When the Federal Treasurer Scott Morrison delivered the 2017 – 2018 budget, there were winners and losers as usual. But for those about to take their first steps into the property market, there may have been greater wins than expected with the announcement of the Super Saver Scheme for First Home Buyers (FHSSS).

The basics of the scheme are that first home buyers have an opportunity to save for a deposit faster, by making contributions to their superannuation. In effect, they are saving for their deposit inside their superannuation account. The FHSSS allows for voluntary contributions over $15,000 and up to $30,000 annually, via salary sacrificing. Those contributions were able to be made as of July 1st this year and withdrawals cannot be made until after July 1st next year.

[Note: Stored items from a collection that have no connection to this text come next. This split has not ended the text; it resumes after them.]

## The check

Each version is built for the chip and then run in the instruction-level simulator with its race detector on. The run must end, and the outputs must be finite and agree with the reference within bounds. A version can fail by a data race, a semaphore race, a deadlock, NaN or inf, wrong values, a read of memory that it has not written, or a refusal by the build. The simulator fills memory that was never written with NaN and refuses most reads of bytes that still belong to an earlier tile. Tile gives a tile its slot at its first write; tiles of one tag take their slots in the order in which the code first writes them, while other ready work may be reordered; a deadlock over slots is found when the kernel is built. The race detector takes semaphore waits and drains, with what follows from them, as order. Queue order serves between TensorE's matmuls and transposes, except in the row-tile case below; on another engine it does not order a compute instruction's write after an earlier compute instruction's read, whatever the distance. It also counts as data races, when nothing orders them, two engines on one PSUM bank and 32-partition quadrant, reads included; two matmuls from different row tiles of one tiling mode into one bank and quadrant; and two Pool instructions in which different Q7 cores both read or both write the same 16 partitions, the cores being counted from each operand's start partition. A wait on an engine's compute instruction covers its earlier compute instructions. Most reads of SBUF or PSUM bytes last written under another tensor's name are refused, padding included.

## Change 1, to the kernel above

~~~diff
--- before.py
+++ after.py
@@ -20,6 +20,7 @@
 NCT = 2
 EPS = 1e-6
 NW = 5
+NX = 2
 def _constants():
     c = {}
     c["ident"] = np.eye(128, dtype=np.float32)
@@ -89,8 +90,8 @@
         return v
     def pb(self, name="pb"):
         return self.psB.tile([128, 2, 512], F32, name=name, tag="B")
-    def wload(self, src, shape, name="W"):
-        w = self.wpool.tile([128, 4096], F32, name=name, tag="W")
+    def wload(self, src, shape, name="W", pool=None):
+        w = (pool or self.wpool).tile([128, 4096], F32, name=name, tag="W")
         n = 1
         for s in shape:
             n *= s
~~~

So, is this a win or not? A $30,000 deposit can hardly be considered realistic in today’s property market, particularly for buyers in inner city Melbourne or Sydney. Regional buyers may have a chance however and for them it could be quite effective as a savings strategy. First home buyers outside of the metropolitan areas may appreciate the more disciplined approach to saving – assuming their salary can stretch far enough to cover the extra contributions. With property prices more consistently achievable in regional areas and the day to day cost of living more manageable, this may be a great solution for what ends up being a really specific section of the population.

Of course, $30,000 is not to be ignored as a decent start for the first home buyer. However, for those already salary sacrificing into superannuation it could lead them into dangerous territory. Make sure you look carefully at the numbers first before assuming your salary can stretch far enough to cover the extra payments.

There are also tax advantages to consider, but understanding what they are may be the most complex part of the Australian Federal budget breakdown. The average Australian shouldn’t need an economics degree to understand the impacts on pre-tax contributions, or offsets against marginal tax rates, but in this case, they may just need one – even just to understand the ATO’s overview.

The best approach is to decide if the basic principle of the scheme will work for you. Can you afford the extra contribution? Will a $30,00 deposit, that you can’t access until the middle of next year, be of any use to you with regard to your current investment plans? If any of these seem viable then find a good financial advisor who can help you unpack the tax details in a clear and concise way.